Der gräulich blut’ge, räuberische Eber,
Der Eure Weinberg’[2] umwühlt, Eure Saaten,
Eu’r warm Blut säuft, wie Spülicht, Eure Leiber
Ausweidet sich zum Trog: dies wüste Schwein u. s. w.
  Nach Schlegel’s Uebersetzung.

The wretched bloody and usurping boar,
That spoil’d your summer fields, your fruitful vines
Swills your warm blood like wash and makes his trough
In your embowell’d bosoms, this foul swine etc.

oder Akt III. Sc. 2, wo Hastings zu Stanley sagt:

Wohlan, wohlan, wo ist Eu’r Jagdspieß, Freund,
Ihr scheut den Eber und geht ungerüstet!
  Nach Schlegel’s Uebersetzung.

Come on, come on, where is your boarspear, man?
Fear you the boar and go so unprovided.

oder kurz vorher:

Und dann läßt er Euch melden, daß er träumte.
Der Eber stoße seinen Helmschmuck ab.

Then certifies his Lordship, that this night,
He dreamt the boar had rased off his helm.

Auch finden sich noch zwei andere Symbole der Familie. In das Zelt schlingt sich der Ginster, das Zeichen der Demuth, nach welchem das stolze Königsgeschlecht den Namen führte (Planta genetae, Plantagenet). Er scheint zerknickt, denn Richard ist der Letzte des Geschlechts; dasselbe scheint der Fall zu sein mit der weißen Rose, bekanntlich dem Zeichen des Nebenzweiges York, das auch auf dem Teppich angebracht ist.

[801] Neben dem Helm liegt ein Zettel, welcher die Lage des Tyrannen andeutet, indem viele seiner Anhänger ihn verlassen haben. Es ist das Billet, welches der ihm getreue Herzog von Norfolk in seinem Zelte fand, das dieser seinem König überliefert und welches von Richard verächtlich bei Seite geworfen wird. Es lautet nach Schlegel’s Uebersetzung:

Hans von Norfolk laß klüglich Dir rathen,
Richerz, Dein Herr, ist verkauft und verrathen.

Jocky of Norfolk be not too bold,
For Dickon thy master is bought and sold.

Wie die Kenner Shakespeare’s wissen werden, ist dieser von Hogarth angebrachte Zug nicht ganz correkt, denn der Herzog von Norfolk kommt erst in der Scene, welche auf die hier dargestellte folgt. Die Zugabe eignet sich jedoch für die ganze Composition des Dichters, und wird somit hier eine passende Stelle finden.

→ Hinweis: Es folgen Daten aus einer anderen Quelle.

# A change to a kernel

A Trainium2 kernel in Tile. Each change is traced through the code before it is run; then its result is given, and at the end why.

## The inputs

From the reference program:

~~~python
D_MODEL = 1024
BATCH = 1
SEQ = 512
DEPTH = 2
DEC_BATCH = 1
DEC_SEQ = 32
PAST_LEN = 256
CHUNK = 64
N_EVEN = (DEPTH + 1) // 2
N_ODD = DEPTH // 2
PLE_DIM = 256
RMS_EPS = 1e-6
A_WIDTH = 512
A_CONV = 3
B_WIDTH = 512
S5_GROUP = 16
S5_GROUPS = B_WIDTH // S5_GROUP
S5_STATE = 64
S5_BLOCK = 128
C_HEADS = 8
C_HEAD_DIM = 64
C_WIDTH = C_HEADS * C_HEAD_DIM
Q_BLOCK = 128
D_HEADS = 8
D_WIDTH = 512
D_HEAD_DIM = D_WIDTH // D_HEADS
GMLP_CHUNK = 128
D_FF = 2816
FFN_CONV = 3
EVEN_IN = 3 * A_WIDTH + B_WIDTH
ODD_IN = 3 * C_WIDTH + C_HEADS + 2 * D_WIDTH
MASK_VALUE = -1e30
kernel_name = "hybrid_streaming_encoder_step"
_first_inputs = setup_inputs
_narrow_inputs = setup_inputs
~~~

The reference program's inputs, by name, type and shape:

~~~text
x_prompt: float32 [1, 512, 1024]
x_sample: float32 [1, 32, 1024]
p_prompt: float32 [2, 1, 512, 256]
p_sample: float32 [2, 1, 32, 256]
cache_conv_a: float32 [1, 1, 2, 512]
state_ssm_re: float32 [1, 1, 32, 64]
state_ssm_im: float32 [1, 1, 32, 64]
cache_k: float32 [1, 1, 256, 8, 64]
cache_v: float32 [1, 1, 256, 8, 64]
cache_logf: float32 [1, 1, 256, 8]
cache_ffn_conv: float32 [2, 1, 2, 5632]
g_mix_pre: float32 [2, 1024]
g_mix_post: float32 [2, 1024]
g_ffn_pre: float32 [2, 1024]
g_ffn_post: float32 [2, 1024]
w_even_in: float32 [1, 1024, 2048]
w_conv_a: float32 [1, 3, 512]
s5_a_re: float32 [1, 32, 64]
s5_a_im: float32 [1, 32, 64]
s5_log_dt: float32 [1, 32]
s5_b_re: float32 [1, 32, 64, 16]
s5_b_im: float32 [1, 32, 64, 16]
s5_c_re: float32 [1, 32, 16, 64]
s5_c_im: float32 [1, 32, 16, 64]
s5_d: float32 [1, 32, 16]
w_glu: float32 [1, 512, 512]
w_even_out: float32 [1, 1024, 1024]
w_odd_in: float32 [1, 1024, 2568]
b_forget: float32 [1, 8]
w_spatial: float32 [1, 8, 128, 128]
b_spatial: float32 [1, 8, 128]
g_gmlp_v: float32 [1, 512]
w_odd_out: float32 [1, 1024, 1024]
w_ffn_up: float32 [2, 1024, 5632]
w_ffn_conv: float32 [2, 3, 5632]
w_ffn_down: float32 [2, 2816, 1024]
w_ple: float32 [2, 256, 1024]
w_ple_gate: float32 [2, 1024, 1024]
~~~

Seitwärts vom Zelte sieht man auf das vom Monde schwach erleuchtete Feld von Bosworth. Am Wachfeuer sitzen Soldaten von Richard. Im Hintergrunde erblickt man die Zelte Richmond’s mit einigen Vorposten. – Die Feldlager stoßen dicht aneinander, so daß eine Schlacht unvermeidlich ist.

Das Originalgemälde wurde von Hogarth an einen Grundbesitzer der Grafschaft York, Duncombe, für 200 Guineas verkauft und befindet sich gegenwärtig noch im Besitze dieser Familie auf einem Landsitze, der den Namen Duncombe-park führt. Hogarth soll eine große Kunst in den verschiedenen Lichteffecten bewirkt haben, indem er drei verschiedene auf einem Bilde vereinigt, das Licht der Lampe im Zelt, das Mondlicht außerhalb und der Schein des Wachtfeuers im Hintergrunde.




  1. Wir meinen vor Allen ein Bild des großen Schauspielers in ganzer Figur von dem bekannten Maler Gainsborough, welches sich im Besitz des Herrn Boydell befindet und welches in Abdrücken ziemlich verbreitet ist.
  2. Der von den Römern eingeführte Weinbau im Süden Großbritanniens hat erst unter Heinrich VIII. oder nach andern Angaben unter Jakob I. aufgehört.